Overview

Teaching: 10 min
Exercises: 10 min

Questions

• Why do I need to send my data to the GPU in batches?

• How can I monitor the GPU memory usage?

Objectives

• Understand the issues around GPU memory limits.

• Provide information on where to learn more about GPU memory management.

When it comes to memory usage, there are two main things to consider: the size of your training data and the size of your model. Remember that all the learnable parameters in your model require space in memory and that parameters where historic gradients are being calculated and used also accumulate in memory. In this lesson we will look at the memory being used by the training data and the memory being used by the model itself.

Mini-batching

There are two reasons that we sub-divide the data into mini-batches during training:

• To produce a better loss curve;
• To make sure that the data fit into GPU memory.

“Friends don’t let friends use mini-batches larger than 32” - Yann LeCunn

Most deep learning applications use stochastic gradient algorithms to update the values of the weights and biases in the network during training. Rather than computing these updates on a sample by sample basis, they instead use parameter updates based on gradient averages over small subsets of the full training set. These are known as mini-batches and the batch size specifies how many samples are in each mini-batch.

Exactly how to set the batch size for a particular machine learning application is a multi-faceted problem. On one hand, increasing the batch size can make more efficient use of the parallel processes on the GPU, but on the other hand large batch sizes have been shown to adversely affect the convergence of the training and cause models to over-fit the training data. Typically the batch size is treated as a hyper-parameter than can be tuned using the validation data set.

A further consideration when you are using a large model on a GPU is whether there is enough memory available to fit both the model parameters and the training data into GPU memory. This is of particular importance if the size of an individual training sample itself is large, as it might be for image based machine learning model applications or those with thousands of features.

Common Errors

If you run into memory problems on a GPU, you will see an error that looks like this:

RuntimeError: CUDA out of memory.

Challenge

Take the final network from you run time tests (hidden_size=2000) and try using the whole training data set as a single batch. What happens?

Solution

The first step to this challenge is working out how many data samples are in the full training set:

print(len(train_loader.dataset))

You can then set this number as your batch size.

The solution to this challenge will depend on exactly what kind of GPU you’re running on.
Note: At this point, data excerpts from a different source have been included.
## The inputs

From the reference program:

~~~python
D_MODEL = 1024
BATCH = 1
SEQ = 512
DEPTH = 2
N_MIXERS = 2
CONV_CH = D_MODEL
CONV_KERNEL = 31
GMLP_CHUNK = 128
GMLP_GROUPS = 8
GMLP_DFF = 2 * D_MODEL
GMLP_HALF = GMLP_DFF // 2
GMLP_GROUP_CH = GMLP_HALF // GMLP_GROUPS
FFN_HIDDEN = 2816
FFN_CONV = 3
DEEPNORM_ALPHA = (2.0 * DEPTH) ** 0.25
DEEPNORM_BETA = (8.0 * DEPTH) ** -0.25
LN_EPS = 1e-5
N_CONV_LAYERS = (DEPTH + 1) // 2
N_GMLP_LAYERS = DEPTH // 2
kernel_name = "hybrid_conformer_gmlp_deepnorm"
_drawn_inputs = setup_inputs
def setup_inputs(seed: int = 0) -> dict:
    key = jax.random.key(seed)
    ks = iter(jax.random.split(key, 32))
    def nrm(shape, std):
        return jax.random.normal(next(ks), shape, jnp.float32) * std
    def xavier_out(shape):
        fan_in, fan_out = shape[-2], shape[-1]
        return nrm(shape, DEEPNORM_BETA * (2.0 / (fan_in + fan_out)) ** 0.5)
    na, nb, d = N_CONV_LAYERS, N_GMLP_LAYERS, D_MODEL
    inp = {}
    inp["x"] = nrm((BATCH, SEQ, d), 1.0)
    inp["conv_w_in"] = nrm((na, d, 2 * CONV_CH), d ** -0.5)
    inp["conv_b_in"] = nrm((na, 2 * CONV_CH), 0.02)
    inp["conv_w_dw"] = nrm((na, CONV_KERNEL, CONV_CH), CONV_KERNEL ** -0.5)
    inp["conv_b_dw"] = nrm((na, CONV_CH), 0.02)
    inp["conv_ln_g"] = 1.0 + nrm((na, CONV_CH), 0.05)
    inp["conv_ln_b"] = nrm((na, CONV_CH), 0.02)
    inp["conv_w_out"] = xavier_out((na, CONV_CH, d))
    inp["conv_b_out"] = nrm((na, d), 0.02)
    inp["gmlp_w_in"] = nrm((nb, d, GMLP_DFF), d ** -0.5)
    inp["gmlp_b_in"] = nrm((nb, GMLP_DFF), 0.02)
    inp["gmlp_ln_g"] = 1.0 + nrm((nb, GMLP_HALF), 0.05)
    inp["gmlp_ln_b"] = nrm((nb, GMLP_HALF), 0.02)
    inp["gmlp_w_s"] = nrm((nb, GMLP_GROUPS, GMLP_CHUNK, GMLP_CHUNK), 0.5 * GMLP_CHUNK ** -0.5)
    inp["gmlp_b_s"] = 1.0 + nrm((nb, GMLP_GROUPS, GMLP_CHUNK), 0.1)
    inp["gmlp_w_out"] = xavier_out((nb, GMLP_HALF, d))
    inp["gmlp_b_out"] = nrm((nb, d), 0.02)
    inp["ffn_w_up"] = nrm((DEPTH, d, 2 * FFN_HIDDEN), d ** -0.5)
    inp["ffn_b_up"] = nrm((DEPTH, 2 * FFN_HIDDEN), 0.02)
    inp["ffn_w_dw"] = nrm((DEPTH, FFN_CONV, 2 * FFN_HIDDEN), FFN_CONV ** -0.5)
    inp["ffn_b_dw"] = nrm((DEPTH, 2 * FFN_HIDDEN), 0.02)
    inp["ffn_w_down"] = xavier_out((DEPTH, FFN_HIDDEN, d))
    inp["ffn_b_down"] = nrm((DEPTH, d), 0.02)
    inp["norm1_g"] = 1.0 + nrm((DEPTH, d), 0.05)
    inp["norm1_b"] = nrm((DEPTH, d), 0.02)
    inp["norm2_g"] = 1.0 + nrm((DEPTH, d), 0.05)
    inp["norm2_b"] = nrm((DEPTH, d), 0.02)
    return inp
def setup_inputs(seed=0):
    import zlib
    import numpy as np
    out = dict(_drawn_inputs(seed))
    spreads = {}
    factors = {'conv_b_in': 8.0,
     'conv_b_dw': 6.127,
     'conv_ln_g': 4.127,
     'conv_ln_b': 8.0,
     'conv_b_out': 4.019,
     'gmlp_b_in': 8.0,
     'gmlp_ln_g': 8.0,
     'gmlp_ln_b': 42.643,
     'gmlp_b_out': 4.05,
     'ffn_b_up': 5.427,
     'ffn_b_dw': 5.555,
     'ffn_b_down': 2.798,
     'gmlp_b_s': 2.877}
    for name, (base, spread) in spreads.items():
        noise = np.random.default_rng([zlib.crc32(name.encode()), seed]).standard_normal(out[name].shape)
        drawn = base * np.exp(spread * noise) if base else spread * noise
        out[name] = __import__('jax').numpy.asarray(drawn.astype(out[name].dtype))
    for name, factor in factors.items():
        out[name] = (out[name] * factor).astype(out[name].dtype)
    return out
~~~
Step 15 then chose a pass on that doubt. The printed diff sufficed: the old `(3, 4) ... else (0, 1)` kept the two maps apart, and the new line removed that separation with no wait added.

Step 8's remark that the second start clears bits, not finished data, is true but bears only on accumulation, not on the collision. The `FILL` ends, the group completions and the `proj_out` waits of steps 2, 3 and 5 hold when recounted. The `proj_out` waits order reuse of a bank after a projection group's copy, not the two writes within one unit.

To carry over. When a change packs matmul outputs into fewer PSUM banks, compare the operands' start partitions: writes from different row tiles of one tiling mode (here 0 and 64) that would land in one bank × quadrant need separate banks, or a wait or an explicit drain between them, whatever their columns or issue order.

But in most cases you will run out of memory and see the error described above.

Monitoring memory usage

You may have noticed in the output from the challenges above that the error message associated with running out of memory typically includes some information like this:

RuntimeError: CUDA out of memory. Tried to allocate 8.74 GiB (GPU 0; 15.90 GiB total capacity; 8.84 GiB already allocated; 6.32 GiB free; 8.86 GiB reserved in total by PyTorch)

The allocation of memory on a GPU is not super simple. As well as the memory that is used to store tensor data, software applications will also typically reserve additional memory in a cache in order to speed up processing that requires access to memory. The way that the amount of reserved memory is decided depends on the software library itself.
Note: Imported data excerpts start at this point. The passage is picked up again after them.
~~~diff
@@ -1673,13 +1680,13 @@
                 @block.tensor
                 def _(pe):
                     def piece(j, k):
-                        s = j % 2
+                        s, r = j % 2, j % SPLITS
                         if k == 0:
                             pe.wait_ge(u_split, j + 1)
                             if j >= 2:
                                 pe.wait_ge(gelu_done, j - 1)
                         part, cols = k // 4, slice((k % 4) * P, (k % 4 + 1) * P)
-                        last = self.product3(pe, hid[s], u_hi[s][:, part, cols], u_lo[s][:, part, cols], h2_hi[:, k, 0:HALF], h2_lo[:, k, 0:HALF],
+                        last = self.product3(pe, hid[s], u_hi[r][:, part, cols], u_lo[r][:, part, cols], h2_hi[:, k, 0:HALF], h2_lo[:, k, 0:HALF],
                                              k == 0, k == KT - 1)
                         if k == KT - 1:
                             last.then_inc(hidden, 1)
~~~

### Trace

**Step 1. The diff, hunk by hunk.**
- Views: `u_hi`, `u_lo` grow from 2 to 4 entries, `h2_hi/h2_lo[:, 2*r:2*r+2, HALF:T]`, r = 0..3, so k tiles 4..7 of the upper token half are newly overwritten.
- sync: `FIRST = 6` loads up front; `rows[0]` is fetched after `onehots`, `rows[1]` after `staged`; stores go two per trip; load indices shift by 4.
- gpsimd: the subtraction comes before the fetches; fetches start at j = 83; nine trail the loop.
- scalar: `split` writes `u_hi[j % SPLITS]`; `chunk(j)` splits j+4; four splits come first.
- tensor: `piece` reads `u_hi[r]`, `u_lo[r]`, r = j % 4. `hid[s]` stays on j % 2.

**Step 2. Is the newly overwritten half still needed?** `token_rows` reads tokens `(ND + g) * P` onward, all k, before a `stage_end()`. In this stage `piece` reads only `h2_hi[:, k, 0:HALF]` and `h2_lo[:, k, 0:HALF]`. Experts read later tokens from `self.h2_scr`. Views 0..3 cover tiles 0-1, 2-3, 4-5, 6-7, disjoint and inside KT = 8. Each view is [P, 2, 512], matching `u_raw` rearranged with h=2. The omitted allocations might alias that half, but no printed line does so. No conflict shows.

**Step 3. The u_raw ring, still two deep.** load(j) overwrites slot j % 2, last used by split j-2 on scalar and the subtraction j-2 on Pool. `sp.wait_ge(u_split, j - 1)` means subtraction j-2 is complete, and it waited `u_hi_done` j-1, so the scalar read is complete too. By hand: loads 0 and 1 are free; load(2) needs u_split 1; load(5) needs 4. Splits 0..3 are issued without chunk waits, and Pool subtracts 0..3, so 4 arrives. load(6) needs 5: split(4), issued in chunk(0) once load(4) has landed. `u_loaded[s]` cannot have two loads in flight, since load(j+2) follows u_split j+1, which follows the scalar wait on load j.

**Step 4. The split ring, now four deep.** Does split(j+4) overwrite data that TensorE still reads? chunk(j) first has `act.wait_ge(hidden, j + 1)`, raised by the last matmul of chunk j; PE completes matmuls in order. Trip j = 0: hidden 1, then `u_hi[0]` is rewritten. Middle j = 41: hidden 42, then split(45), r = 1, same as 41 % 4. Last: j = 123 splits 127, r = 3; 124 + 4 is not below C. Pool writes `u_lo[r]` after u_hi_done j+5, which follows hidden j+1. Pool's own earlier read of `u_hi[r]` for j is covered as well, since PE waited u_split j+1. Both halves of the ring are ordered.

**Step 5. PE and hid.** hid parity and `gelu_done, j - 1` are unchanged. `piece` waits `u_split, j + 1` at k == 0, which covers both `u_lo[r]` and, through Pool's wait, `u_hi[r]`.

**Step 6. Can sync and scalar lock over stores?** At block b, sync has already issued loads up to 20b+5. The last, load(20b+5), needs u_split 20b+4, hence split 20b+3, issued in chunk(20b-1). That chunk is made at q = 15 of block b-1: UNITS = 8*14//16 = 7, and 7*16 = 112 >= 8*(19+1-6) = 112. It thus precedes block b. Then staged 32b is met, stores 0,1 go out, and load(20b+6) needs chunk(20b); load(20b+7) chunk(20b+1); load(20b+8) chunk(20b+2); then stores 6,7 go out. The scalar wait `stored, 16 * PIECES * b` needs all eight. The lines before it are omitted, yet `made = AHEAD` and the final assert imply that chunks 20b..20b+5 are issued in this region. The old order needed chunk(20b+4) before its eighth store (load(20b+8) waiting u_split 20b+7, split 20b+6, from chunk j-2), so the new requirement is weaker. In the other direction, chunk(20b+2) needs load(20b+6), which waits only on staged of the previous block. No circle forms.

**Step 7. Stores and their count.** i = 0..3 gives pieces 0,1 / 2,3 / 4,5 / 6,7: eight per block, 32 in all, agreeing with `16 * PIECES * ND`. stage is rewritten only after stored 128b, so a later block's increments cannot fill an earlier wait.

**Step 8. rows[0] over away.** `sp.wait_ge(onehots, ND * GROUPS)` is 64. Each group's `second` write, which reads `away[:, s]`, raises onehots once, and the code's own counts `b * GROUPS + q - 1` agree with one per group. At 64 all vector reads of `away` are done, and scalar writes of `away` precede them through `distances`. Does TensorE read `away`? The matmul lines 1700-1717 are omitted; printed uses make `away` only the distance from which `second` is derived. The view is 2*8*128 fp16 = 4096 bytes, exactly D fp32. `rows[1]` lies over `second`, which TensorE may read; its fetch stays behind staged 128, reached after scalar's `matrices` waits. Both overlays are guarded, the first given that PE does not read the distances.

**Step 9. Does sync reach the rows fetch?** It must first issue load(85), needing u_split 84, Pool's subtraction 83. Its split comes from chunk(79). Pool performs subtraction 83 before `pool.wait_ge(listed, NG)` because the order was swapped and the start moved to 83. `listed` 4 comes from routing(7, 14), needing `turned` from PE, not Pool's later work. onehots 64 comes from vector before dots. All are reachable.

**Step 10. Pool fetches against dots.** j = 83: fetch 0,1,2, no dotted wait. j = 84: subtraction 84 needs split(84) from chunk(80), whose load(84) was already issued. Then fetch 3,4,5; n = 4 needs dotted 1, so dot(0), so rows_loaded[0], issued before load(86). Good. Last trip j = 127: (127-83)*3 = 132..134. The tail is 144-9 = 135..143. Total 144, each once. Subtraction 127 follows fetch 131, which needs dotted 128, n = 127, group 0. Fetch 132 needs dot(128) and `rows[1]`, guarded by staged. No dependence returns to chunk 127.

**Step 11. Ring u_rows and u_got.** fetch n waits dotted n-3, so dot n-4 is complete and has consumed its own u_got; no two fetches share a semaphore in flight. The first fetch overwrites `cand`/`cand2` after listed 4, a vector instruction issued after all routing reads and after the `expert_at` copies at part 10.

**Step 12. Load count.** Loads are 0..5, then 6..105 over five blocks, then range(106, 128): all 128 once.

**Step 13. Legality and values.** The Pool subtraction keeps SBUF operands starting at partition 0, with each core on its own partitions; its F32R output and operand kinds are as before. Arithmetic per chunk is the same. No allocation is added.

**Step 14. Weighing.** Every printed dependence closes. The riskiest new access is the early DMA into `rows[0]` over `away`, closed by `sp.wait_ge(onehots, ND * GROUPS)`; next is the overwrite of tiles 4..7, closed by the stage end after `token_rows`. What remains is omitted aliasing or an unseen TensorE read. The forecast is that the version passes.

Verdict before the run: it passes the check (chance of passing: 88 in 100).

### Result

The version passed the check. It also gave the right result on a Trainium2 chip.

In PyTorch it is possible to monitor the allocated memory for a particular GPU using:

a = torch.cuda.memory_allocated(0)

and to monitor the cached memory using:

c = torch.cuda.memory_reserved(0)

Memory usage in neural networks

The dataset we’re using to train the model in this example is pretty small in terms of volume, so small changes to a reasonable batch size (16, 32, 64 etc.) will not have a huge effect on the GPU memory usage in this case. However, we are using a fully-connected neural network which contains a large number of learnable parameters.

The learnable parameters in a fully-connected layer - nn.Linear(m, n) in PyTorch - use O(nm) memory: that is to say, the memory requirements scale quadratically with the number of features.

Challenge

By adding additional layers, work out how deep you can make your network before running out of GPU memory when using a batch size of 32.

Solution

The solution to this challenge will depend on exactly what kind of GPU you’re running on. However, typically it will happen for a network with 5 hidden layers, each containing 5000 neurons.

Where can I get help if I have memory problems on the GPU?

For PyTorch there are some helpful FAQs available, which outline common coding issues that can cause memory not to be released efficiently. There is also a useful description of the routines available to monitor memory usage.

Key Points

• GPU memory is not the only consideration when setting the batch size.

• Memory limits will depend on both allocated and reserved memory.